No le pregunté nada. Esperé silenciosa a ver qué sacaba del
ignoto pozo de su memoria. Y cuando habló lamenté largamente no haber podido
seguirlo a través de sus singulares asociaciones.
Dijo:
-Estoy seguro de que no hay nada después de la muerte. Esté
segura de que no hay; puede estar tranquila.
-¿Qué lo llevó a pensar eso ahora?
-Oh.
-¿Usted piensa que si hubiera otra vida caería en el
infierno?
-No, ¡cómo voy a caer en el infierno! Ni en el infierno ni
en el cielo. Yo no merezco ni castigo ni recompensa. He vivido como he podido.
Tratando de ser una persona justa, razonablemente justa.
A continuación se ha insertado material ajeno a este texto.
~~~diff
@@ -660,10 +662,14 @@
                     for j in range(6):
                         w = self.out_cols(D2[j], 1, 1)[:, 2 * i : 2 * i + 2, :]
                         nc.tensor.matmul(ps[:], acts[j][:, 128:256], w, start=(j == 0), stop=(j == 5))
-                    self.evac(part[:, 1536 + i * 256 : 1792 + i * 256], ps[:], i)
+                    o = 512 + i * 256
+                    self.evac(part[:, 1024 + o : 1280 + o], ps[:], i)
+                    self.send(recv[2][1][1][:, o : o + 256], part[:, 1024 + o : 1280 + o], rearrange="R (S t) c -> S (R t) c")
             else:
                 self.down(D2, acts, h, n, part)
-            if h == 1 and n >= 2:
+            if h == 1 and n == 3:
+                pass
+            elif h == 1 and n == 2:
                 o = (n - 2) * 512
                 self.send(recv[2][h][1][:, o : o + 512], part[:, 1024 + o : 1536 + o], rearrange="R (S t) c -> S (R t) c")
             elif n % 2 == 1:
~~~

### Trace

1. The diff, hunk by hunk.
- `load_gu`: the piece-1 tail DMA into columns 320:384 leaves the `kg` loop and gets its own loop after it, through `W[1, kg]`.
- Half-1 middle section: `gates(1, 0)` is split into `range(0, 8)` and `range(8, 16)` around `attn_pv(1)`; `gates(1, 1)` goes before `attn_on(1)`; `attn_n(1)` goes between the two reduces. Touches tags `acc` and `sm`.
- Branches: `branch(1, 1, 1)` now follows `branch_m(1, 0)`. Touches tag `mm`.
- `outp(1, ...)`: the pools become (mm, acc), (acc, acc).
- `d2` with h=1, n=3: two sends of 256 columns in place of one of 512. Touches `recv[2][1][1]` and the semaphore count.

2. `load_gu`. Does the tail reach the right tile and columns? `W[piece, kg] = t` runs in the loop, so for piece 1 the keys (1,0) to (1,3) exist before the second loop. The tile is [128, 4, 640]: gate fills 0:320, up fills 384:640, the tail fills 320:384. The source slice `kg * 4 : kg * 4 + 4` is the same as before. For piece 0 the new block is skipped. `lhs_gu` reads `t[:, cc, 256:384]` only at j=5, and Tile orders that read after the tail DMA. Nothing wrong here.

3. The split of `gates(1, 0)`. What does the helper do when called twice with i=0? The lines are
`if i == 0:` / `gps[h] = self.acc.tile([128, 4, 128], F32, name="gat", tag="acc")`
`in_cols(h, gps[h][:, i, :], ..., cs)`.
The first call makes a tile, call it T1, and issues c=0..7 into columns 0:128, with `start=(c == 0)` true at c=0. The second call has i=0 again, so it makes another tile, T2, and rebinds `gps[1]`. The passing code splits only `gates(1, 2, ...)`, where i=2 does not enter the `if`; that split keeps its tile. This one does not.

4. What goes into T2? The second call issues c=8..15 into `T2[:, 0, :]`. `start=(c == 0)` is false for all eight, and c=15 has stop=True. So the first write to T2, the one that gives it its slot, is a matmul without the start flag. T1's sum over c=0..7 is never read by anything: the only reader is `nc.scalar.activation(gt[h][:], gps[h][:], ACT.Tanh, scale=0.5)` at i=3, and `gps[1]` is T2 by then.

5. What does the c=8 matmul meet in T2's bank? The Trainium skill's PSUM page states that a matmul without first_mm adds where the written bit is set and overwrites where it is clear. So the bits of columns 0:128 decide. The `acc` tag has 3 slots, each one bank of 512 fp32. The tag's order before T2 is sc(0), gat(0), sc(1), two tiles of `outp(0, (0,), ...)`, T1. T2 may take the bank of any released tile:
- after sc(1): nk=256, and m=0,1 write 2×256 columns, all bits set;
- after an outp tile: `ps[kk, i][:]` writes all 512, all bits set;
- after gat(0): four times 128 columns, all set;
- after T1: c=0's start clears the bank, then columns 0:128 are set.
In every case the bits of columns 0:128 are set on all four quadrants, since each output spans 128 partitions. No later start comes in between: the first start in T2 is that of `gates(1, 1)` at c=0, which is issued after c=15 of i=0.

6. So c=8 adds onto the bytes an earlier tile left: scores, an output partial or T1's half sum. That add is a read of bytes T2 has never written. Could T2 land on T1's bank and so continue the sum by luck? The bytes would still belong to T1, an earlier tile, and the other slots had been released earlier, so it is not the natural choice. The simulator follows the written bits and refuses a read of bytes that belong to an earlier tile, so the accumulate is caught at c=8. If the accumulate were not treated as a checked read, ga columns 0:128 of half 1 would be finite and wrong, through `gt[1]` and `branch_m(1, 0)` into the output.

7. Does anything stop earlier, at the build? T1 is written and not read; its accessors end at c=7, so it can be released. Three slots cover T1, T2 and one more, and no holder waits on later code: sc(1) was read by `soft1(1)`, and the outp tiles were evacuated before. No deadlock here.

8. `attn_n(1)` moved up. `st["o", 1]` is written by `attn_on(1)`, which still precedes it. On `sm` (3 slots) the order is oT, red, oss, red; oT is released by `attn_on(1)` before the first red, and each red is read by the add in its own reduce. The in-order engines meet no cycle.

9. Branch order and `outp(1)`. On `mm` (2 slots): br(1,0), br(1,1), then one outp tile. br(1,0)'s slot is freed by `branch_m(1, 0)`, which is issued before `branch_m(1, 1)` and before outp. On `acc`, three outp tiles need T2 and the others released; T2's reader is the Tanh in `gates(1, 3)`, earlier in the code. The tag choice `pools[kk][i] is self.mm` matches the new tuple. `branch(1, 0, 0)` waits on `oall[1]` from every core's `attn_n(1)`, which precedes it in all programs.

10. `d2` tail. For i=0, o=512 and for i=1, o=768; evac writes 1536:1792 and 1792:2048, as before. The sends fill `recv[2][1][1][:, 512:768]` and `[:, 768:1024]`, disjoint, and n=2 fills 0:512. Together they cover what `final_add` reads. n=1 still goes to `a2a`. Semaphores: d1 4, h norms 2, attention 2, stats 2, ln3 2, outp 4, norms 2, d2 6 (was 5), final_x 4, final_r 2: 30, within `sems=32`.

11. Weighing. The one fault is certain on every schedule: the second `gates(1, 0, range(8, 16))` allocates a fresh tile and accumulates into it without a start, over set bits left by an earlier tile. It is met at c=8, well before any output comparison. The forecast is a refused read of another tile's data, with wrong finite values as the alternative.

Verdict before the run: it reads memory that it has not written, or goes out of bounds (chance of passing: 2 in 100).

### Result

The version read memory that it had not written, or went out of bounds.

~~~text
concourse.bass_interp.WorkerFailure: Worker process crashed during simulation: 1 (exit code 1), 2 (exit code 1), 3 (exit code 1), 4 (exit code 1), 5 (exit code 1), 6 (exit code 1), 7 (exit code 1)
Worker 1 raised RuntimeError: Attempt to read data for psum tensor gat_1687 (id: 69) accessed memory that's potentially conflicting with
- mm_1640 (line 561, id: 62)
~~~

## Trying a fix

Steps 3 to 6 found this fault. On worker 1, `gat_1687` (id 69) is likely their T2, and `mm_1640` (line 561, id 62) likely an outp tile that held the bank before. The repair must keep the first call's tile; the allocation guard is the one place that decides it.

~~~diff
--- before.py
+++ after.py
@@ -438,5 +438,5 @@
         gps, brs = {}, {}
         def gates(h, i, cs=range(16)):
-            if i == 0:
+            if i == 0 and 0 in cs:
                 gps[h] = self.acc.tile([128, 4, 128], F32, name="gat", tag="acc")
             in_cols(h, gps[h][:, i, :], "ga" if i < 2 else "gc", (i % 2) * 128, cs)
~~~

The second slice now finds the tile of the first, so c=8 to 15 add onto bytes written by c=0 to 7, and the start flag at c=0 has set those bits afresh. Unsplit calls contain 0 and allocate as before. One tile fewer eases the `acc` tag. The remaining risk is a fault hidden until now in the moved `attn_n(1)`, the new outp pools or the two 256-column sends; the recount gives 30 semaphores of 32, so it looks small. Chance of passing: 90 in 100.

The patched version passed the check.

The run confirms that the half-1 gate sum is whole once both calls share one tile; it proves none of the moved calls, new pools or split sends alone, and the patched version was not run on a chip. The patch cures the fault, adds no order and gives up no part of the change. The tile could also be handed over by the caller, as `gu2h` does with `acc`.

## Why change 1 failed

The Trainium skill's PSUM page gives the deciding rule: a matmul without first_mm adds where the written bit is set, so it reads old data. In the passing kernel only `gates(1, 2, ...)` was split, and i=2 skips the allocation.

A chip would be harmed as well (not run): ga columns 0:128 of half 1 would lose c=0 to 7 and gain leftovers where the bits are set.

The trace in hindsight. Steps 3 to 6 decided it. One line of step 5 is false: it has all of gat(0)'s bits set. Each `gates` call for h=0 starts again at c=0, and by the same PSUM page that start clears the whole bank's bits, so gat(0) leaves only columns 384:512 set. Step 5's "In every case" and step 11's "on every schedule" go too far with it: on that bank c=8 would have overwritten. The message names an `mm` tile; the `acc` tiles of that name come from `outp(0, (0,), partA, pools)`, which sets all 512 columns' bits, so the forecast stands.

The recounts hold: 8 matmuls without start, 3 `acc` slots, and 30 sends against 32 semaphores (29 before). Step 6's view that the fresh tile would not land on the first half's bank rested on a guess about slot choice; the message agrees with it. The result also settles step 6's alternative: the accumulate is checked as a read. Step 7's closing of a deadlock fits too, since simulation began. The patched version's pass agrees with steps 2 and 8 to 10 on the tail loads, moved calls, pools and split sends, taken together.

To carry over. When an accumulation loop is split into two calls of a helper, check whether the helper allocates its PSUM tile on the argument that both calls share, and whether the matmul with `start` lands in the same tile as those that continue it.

Hay tantas cosas en el
sentido contrario que yo no entiendo… Por ejemplo, la venganza no la entiendo.
-Sin embargo usted en sus cuentos suele referirse a la
venganza y es posible pensar que le causa placer.
-Sí… mis cuentos… pero si una persona que me ha hecho una
injuria y yo tengo motivos de resentimiento la olvido casi enseguida, de modo
que yo no estoy peleado con nadie, no le deseo mal a nadie. A nadie.
-Esa es una forma de despreciar al otro…
-Ah, puede ser, pero… pero…
-Es más útil. ¿Le parece más útil? ¿Socialmente más útil?
-¡NO!, ¡qué socialmente! Porque si usted está pensando en
una persona, odiándola -todo esto está escrito, estoy plagiándome a mí mismo-
usted depende de la otra, es un poco esclavo de la otra. Es su sirviente. Como
un hombre cuando una mujer lo deja, lo único que puede hacer es olvidarla,
porque si no se condena a sí mismo a la desdicha. Sobre todo si se vuelve
sensiblero, si busca encontrarse con ella, si vuelve al barrio en que ella
vive. Todo eso es molesto para la otra persona que lo sabe y desdichado para
uno. Desde luego, el valor no es tan fácil. Pero cuando pasa el tiempo, el
valor llega, ¿no?, porque llega el olvido. Porque la vida trae otras cosas. La
realidad es muy inventiva, la realidad le trae a uno intereses nuevos y
personas nuevas. Claro que para una persona a mi edad es bastante difícil; a
los 74 años no es fácil esperar novedades, entonces uno tiene que inventarlas.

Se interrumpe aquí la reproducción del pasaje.